Seandainya Remi tidak pernah ada, Kugy
sudah tahu pasti siapa jawabannya. Buku dongeng ditangannya sudah cukup menjadi
bukti. Dia tidak akan pernah lupa bagaimana luar biasanya kerja kerasnya untuk
bisa membuat buku itu selesai tepat waktu. Bagaimana bahagianya ia ketika
menggunting, menempel, dan menggabungkan ceritanya dengan gambar-gambar Keenan.
Bagaimana sumringahnya ia membayangkan reaksi Keenan ketika menerima buku itu,
walaupun itu tidak pernah terjadi.
Tapi Keenan sekarang sudah berada di
dimensi yang berbeda. Sebuah ruang yang tak mungkin ia jangkau. Kini semuanya
berantakan, berbeda. Remi pun telah pergi. Ia memilih untuk membiarkan hati
Kugy berlabuh ke tempat yang benar. Tapi tempat itu sudah tidak ada. Semuanya
sudah terlambat.
Tanpa sadar jemarinya mulai
membuka-buka lagi buku dongeng ditangannya. Surat itu terselip di dua halaman
pertama.
Hari ini aku
bermimpi.
Aku bermimpi
menuliskan buku dongeng pertama ku.
Sejak kamu membuatkanku
ilustrasi-ilustrasi ini,
aku merasa
mimpiku semakin dekat.
Belum pernah
sedekat ini.
Hari ini aku
juga bermimpi.
Aku bermimpi
bisa selamanya menulis dongeng.
Aku bermimpi
bisa berbagi dunia itu bersama kamu dan ilustrasimu.
Bersama kamu,
aku tidak takut lagi menjadi pemimpi.
Bersama kamu,
aku ingin memberi judul bagi buku ini.
Karena
hanya bersama kamu, segalanya terasa dekat,
segala
sesuatunya ada, segala sesuatunya benar.
Dan Bumi
hanyalah sebutir debu di bawah telapak kaki kita.
Selamat Ulang Tahun.
Sejak Noni mengembalikan buku itu
padanya, Kugy belum pernah membaca kembali surat itu.
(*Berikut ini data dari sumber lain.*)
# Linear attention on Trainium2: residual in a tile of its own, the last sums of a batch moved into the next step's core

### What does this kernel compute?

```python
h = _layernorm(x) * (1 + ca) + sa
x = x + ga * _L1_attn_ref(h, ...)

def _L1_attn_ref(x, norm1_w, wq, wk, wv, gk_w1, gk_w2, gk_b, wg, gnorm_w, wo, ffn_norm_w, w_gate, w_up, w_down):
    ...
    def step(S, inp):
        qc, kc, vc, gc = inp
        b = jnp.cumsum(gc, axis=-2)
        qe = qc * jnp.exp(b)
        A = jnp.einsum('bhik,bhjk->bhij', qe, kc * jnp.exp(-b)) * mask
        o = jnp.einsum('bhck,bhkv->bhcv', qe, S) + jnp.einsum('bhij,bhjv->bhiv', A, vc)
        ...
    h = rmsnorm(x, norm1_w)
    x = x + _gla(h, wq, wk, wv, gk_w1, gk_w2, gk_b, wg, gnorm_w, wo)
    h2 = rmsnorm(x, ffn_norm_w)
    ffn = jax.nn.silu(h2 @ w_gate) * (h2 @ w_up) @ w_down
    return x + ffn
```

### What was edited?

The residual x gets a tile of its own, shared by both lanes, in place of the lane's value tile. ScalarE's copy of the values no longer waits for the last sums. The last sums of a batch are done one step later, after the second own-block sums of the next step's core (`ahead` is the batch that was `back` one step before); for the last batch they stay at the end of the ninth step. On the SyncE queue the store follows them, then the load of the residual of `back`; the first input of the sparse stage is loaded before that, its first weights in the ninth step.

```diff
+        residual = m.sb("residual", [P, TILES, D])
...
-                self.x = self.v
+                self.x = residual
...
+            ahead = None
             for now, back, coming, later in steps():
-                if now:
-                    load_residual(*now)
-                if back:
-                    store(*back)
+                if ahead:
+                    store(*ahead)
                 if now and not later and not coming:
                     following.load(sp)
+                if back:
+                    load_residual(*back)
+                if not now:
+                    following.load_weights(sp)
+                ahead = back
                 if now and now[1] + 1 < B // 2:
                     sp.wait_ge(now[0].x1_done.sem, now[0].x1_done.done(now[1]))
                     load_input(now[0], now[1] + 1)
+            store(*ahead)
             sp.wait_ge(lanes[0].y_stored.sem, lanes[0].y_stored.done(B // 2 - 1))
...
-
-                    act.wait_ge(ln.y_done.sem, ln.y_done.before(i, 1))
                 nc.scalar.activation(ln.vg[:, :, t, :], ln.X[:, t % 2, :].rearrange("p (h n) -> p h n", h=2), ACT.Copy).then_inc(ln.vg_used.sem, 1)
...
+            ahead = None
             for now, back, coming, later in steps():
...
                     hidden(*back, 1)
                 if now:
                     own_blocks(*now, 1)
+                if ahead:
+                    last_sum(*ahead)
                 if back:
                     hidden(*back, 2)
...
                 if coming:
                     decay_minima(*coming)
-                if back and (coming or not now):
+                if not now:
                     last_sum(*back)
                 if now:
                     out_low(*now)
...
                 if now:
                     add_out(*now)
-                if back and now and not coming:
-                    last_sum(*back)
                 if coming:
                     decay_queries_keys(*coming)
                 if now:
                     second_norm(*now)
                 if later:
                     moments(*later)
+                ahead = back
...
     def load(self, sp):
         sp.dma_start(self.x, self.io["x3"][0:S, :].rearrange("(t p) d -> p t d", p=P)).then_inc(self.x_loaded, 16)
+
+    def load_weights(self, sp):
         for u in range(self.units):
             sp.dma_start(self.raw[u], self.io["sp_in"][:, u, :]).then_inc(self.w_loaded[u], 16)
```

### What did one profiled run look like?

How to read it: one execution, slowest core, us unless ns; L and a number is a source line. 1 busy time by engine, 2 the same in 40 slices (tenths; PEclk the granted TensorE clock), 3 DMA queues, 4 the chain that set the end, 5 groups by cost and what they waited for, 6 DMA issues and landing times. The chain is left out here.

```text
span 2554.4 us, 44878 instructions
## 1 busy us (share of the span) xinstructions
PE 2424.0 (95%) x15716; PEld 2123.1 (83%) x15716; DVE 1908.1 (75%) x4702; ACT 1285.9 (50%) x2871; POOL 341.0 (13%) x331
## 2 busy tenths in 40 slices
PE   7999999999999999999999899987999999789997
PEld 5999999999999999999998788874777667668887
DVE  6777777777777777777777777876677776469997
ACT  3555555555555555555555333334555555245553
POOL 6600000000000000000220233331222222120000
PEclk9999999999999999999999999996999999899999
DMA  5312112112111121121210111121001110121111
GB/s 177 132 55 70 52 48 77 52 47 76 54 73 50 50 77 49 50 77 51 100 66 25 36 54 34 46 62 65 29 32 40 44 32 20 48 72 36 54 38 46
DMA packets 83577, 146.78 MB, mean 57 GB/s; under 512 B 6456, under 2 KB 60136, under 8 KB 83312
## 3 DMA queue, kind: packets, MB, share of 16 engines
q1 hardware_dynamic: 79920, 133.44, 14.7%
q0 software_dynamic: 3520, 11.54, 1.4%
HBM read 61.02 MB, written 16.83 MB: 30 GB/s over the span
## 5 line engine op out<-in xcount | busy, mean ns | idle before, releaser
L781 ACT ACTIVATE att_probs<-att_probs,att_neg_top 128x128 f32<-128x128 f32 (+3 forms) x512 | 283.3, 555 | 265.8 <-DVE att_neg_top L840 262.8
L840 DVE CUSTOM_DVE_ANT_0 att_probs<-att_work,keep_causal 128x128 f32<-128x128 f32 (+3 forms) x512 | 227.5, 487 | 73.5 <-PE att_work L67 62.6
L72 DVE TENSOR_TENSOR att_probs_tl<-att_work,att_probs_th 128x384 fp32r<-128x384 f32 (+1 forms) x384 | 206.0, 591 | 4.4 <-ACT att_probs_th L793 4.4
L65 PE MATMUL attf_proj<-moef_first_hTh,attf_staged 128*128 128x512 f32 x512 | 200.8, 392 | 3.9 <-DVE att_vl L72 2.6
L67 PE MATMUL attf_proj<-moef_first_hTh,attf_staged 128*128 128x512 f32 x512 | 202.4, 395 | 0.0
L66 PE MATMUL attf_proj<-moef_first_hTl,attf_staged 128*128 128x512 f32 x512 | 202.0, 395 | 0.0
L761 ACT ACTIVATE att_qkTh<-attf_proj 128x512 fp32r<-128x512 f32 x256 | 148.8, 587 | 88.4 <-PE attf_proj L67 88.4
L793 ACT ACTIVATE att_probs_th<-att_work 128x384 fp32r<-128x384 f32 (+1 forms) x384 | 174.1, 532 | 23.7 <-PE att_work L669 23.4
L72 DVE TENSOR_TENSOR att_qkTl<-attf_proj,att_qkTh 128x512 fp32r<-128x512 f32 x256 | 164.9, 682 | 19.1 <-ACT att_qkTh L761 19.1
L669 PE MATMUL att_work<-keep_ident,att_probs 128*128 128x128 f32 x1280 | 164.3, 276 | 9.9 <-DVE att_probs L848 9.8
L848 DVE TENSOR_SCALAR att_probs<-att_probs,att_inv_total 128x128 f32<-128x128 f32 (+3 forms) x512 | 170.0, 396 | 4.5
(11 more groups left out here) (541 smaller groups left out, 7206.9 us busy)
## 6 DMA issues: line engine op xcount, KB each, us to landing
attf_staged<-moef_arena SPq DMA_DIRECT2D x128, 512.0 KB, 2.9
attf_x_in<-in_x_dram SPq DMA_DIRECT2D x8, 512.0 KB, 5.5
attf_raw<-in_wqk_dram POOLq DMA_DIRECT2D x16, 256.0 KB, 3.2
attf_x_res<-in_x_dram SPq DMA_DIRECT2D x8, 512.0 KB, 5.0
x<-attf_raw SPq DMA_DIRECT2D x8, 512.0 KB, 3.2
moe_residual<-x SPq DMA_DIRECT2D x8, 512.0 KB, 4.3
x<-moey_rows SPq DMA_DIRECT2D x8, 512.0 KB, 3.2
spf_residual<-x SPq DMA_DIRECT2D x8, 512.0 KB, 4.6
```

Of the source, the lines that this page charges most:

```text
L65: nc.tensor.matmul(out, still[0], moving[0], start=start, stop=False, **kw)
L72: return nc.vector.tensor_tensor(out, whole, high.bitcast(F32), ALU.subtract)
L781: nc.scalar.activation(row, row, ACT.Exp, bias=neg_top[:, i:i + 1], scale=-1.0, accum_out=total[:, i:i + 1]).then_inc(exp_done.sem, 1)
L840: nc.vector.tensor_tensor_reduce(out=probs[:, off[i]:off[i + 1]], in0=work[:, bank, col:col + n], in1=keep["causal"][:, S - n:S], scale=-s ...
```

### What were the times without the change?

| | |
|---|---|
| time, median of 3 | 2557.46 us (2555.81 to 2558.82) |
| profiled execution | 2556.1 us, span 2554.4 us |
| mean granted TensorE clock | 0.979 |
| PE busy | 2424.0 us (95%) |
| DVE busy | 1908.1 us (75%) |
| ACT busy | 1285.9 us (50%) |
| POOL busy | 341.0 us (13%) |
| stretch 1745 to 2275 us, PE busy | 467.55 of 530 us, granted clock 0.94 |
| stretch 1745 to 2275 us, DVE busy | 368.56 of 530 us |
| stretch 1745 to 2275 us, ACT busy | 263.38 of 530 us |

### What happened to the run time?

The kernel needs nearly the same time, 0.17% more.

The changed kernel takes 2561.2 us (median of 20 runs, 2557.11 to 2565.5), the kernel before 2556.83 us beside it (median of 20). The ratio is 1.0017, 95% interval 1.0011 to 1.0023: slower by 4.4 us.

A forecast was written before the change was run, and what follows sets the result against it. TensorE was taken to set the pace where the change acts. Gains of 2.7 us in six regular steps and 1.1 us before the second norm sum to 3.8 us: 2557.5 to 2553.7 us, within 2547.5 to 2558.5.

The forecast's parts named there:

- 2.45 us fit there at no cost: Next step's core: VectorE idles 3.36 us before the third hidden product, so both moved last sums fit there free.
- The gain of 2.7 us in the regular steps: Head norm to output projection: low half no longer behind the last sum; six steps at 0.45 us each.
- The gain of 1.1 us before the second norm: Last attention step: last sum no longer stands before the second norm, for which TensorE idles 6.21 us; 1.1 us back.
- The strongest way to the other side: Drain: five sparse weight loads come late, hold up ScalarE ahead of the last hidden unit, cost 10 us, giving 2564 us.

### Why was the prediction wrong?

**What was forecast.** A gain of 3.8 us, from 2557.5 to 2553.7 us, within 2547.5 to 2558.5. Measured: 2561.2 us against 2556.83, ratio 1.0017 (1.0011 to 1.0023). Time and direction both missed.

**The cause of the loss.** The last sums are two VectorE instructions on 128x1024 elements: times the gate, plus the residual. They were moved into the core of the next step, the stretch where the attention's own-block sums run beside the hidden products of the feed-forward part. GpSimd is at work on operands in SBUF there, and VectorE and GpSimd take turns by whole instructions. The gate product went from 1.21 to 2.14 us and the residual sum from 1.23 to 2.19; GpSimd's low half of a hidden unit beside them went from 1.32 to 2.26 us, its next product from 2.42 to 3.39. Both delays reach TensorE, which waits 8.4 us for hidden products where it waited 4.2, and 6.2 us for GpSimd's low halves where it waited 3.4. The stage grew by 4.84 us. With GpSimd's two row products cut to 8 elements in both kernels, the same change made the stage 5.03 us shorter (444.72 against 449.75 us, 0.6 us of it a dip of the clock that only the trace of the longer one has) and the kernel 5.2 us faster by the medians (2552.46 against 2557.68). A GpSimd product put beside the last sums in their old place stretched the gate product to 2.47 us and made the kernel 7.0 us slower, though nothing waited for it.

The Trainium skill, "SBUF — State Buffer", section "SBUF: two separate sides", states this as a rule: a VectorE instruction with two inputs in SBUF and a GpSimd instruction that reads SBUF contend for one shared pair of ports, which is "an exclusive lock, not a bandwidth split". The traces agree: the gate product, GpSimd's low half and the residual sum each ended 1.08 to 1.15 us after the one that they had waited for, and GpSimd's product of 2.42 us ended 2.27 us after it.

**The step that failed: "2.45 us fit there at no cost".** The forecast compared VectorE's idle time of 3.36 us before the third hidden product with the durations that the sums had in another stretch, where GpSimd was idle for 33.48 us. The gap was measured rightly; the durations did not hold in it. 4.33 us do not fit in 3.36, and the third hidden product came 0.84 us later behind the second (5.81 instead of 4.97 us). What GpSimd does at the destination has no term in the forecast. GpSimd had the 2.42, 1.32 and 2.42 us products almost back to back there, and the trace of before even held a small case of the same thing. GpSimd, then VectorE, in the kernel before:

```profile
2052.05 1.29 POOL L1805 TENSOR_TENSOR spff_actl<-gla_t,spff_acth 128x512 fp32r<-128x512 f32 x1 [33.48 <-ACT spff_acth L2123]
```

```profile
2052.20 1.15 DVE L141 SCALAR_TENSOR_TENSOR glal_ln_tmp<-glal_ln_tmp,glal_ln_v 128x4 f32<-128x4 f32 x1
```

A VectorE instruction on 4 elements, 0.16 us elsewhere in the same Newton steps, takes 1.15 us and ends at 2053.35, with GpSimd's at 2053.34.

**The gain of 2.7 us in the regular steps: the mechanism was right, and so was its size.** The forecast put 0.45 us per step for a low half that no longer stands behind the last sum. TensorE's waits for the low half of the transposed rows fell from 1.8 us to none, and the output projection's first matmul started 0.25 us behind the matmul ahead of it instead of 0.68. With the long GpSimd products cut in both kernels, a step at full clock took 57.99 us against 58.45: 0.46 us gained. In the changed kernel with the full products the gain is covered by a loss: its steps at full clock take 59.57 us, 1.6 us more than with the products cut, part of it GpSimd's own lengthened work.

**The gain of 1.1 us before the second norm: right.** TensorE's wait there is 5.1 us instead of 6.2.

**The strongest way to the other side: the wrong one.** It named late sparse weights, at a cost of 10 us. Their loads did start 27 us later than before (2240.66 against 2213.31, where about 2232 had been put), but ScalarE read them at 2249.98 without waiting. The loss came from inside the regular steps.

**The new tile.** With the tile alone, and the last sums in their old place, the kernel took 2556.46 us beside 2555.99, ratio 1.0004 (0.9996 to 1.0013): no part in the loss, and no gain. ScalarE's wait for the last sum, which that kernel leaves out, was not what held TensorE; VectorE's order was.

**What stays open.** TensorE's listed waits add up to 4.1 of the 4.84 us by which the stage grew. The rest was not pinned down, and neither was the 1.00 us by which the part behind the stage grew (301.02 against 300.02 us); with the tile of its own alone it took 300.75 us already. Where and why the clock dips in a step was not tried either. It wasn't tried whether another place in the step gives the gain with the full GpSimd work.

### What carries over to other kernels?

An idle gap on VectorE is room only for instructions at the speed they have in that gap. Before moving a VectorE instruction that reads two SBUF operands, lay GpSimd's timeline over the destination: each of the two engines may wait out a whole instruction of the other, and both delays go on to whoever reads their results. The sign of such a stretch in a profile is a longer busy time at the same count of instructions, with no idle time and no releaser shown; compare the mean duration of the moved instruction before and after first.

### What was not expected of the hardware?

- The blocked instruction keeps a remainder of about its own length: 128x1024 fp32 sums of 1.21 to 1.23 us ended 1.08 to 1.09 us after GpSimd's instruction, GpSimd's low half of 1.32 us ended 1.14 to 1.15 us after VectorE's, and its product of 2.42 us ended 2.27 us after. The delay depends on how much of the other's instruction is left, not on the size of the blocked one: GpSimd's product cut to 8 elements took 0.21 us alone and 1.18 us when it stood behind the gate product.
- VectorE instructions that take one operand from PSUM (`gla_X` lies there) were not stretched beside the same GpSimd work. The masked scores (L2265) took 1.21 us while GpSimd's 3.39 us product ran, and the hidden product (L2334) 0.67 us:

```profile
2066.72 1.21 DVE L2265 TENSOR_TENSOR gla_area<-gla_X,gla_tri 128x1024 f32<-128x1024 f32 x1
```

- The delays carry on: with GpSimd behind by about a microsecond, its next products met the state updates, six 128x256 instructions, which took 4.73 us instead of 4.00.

Bukan karena benci. Tapi
hanya takut jika hati yang sudah susah payah dibangunnya untuk Remi menjadi
runtuh lagi. Walaupun semenjak pertemuannya kembali dengan Keenan, hatinya
mulai ambruk sedikit demi sedikit.
Tapi sekarang tidak ada salahnya
membaca kata-kata itu lagi. Tidak ada lagi hati yang yang perlu ia jaga. Ia
bahkan tidak tahu lagi bagaimana caranya merasa. Hatinya seperti dibungkus es.
Bebal. Tanpa rasa.
Menelusuri kalimat demi kalimat yang ia
tulis pada surat itu, membuat air matanya mengalir semakin deras.
Sekarang, entah bagaimana caranya ia
dapat meraih mimpi itu kembali.
~ ~ ~ ~ ~
Balkon belakang berbentuk bak beton itu
selalu menjadi tempat favoritnya. Dia bisa melakukan apa saja disana. Segala
sesuatu yang berhubungan dengan dunia khayalnya. Pikirannya bisa lepas dan
bebas. Kali ini ia sedang mencurahkan isi hatinya di selembar kertas. Kertas
yang nantinya akan ia bentuk menjadi perahu.
“Gy..! Makan!” Terdengar teriakan Karel
dari bawah.
“Bentar kak..! Duluan aja!” balasnya.
Sudah tiga hari semenjak peristiwa
dengan Remi berlalu. Kugy memang memutuskan untuk menginap di rumah Karel. Mencoba mengumpulkan kekuatan. Begitu
jawabnya ketika Karel bertanya. Kemarin dia sudah menceritakan semuanya pada
Karel. Semuanya. Termasuk memperlihatkan buku dongeng dan surat itu. Dia sudah
merasa lebih lega. Karel memang pendengar dan penasehat terbaik baginya. Dengan
kata-katanya, Karel tidak membuatnya merasa terpojok atau dihakimi.
Suratnya sudah selesai. Sekarang
tinggal melipatnya menjadi perahu. Senyum tipis tergurat di wajah Kugy.
Membayangkan kembali betapa surat-suratnya untuk Neptunus selalu membantunya
untuk mangatasi kekacauan hatinya.
“Kak, aku ke sungai di belakang komplek
dulu ya..!” Sambil berlari ia menuruni tangga besi dan melesat keluar rumah.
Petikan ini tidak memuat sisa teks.